Education Center on Pearson Field
- Established: 2013
- Location: 201B E Reserve St, Vancouver, WA 98661
- Coordinates: 45°37′21″N 122°39′16″W﻿ / ﻿45.6225°N 122.6545°W
- Type: Science, technology, engineering, and mathematics
- Director: Julia Cannell
- Public transit access: C-Tran
- Website: Pearson Field Education Center

= Pearson Field Education Center =

The Education Center on Pearson Field, formerly Pearson Field Education Center (PFEC) is an educational facility for young people ages kindergarten through 12th grade (K-12). It is located in Pearson Field, Vancouver, Washington. The center provides programs in aviation-based science, technology, engineering, and math (STEM).

==History==
PFEC was founded during the spring of 2013 as a program of the Fort Vancouver National Trust.

Pearson Field is the oldest continuously operating airfield in the Pacific Northwest and one of the two oldest continuously operating airfields in the United States. In 2012, it received recognition as an American Institute of Aeronautics and Astronautics Historic Aerospace Site. In 1905, Pearson Field was used as a spruce mill for aircraft parts during WWI by the US Army. The site was home to regular army flights after it was established as a forest patrol base in 1921. Reserve fliers from the region began training with the 321st Observation Squadron from 1923 until the squadron was placed on active service in 1941. In 1937, first non-stop transpolar flight by the Russian ANT-25 touched down on Pearson Field due to an engine oil leak.

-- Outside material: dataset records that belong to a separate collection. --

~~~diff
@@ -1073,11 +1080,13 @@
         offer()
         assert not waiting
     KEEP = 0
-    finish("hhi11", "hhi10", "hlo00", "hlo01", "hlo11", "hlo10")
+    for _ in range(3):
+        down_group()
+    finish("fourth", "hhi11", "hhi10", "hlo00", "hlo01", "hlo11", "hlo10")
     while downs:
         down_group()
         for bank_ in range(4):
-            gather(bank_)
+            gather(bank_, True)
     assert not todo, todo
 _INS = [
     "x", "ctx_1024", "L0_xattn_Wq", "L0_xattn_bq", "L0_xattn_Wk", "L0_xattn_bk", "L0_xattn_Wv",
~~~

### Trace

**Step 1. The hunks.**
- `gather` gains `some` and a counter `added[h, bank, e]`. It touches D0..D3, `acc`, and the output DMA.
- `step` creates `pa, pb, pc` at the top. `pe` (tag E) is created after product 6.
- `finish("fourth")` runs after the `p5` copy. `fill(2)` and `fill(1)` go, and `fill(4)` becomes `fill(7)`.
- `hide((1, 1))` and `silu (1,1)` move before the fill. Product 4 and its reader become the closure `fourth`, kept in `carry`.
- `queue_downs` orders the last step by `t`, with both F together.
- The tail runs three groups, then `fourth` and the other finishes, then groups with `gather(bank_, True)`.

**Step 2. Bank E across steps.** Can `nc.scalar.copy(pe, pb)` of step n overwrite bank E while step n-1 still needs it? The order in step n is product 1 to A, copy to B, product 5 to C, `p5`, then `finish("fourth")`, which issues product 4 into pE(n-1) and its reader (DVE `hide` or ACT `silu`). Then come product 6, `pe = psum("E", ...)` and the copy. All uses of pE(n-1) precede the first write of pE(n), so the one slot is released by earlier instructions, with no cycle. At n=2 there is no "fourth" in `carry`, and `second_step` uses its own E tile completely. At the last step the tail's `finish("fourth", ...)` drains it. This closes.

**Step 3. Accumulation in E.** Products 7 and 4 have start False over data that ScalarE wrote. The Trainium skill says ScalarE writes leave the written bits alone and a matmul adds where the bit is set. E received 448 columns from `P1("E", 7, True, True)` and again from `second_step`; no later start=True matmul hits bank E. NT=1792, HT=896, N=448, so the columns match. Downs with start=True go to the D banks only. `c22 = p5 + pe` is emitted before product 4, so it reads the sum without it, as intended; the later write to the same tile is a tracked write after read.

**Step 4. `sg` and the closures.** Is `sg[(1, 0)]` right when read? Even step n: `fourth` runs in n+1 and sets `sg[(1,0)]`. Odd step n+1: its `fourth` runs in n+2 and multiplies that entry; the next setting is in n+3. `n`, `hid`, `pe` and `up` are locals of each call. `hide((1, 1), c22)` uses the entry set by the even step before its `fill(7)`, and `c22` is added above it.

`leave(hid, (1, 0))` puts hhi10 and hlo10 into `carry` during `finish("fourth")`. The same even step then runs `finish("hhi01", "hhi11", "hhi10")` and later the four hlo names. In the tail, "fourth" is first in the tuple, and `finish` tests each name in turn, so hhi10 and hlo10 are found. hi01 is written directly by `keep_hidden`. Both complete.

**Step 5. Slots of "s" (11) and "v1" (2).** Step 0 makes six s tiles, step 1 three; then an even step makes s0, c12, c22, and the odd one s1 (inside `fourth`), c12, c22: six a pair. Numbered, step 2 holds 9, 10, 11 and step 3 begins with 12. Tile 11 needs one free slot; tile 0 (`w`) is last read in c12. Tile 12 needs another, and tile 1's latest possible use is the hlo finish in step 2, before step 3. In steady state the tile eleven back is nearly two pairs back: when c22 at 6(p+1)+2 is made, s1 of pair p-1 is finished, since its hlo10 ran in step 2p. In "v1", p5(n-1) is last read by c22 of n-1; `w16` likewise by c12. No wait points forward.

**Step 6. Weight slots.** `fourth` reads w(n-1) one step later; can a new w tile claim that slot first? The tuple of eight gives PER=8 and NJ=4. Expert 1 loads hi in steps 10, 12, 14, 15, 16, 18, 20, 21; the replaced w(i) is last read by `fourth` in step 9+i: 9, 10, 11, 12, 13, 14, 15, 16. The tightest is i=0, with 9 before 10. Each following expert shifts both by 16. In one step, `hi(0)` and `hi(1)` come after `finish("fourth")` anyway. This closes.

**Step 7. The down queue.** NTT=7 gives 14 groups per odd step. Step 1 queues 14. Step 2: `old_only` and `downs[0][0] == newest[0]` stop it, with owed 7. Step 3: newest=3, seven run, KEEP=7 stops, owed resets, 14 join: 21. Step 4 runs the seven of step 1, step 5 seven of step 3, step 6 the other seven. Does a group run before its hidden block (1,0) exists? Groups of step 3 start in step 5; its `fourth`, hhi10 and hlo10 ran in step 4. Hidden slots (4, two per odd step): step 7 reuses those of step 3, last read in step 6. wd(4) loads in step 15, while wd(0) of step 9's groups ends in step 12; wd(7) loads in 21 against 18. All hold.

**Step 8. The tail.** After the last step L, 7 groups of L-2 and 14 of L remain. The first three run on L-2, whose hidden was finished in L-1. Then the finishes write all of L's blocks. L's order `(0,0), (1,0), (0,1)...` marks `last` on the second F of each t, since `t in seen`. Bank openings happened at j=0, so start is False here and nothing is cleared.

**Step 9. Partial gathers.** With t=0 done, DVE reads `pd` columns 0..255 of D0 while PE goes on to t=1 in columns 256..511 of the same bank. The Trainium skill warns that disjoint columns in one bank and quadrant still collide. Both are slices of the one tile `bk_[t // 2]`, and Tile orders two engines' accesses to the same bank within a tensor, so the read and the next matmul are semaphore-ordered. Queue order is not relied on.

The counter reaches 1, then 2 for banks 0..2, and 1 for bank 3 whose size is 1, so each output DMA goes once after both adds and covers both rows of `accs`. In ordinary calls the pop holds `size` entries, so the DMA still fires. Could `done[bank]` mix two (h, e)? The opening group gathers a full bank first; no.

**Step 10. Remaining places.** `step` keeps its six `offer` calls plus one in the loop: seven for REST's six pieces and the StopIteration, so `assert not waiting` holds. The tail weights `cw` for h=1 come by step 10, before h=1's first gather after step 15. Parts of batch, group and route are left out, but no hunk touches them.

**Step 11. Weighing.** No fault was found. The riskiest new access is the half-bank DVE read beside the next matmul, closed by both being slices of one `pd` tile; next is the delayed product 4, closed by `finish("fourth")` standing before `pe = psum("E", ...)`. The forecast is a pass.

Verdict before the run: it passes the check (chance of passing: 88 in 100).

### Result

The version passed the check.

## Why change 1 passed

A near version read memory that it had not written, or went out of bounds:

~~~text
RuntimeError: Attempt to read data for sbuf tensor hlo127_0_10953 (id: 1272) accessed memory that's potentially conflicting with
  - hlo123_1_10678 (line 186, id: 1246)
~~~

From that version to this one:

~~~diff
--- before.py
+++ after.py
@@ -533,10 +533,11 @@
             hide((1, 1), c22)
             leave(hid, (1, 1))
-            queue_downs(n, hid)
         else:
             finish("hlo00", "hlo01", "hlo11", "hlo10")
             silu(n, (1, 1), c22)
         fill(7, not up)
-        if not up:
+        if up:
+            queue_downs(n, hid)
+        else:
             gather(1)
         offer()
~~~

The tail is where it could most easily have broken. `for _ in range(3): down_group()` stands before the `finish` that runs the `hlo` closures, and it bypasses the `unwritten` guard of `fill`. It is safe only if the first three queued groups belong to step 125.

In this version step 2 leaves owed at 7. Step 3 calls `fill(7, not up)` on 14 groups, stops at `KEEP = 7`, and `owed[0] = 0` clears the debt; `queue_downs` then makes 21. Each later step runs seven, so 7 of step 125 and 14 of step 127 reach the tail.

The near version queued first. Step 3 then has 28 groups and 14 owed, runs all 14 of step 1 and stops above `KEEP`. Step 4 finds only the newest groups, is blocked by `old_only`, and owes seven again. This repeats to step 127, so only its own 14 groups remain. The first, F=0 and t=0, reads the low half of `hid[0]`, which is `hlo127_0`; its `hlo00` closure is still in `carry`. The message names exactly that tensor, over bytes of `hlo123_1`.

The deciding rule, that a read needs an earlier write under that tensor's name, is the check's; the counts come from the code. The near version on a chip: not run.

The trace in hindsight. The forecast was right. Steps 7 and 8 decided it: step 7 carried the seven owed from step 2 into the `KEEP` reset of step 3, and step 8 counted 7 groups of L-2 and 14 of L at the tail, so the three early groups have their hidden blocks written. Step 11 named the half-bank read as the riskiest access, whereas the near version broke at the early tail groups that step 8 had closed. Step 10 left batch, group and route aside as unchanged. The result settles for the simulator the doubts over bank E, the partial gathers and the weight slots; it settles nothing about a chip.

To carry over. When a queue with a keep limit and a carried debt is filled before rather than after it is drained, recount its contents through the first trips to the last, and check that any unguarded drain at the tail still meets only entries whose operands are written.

In September 2022, The Education Center on Pearson Field began operation under Airway Science for Kids.

==Programs==
Programs include school-age field trips, educational outreach, scout merit badge programs, open cockpit day, college and career fairs, and aviation connected summer camps. Annually updated summer camp options have included model rocketry builds and launches, model R/C aircraft builds and flights, model glider builds and flights, and supervised flight time in an aircraft.

Regular celebrations of historic Pearson aviators and aviatrixes including Leah Hing, Edith "Eddie" Foltz Sterns and others are held to foster an empowering and motivational spirit amongst young people participating in PFEC programs.

==Facility==

Programs of PFEC are delivered in a 5,700 square foot hangar, on adjacent outdoor grass areas, on and above Pearson Field, on nearby Officers Row, in classrooms of schools in the area, and at partner organizations. The PFEC hangar includes: historic aircraft and artifacts supporting curriculum, a simulator lab, hands-on skill building, tool and materials areas, and a classroom.

Summer camp programs may include tours of the Western Antique Aeroplane & Automobile Museum in Hood River, Oregon.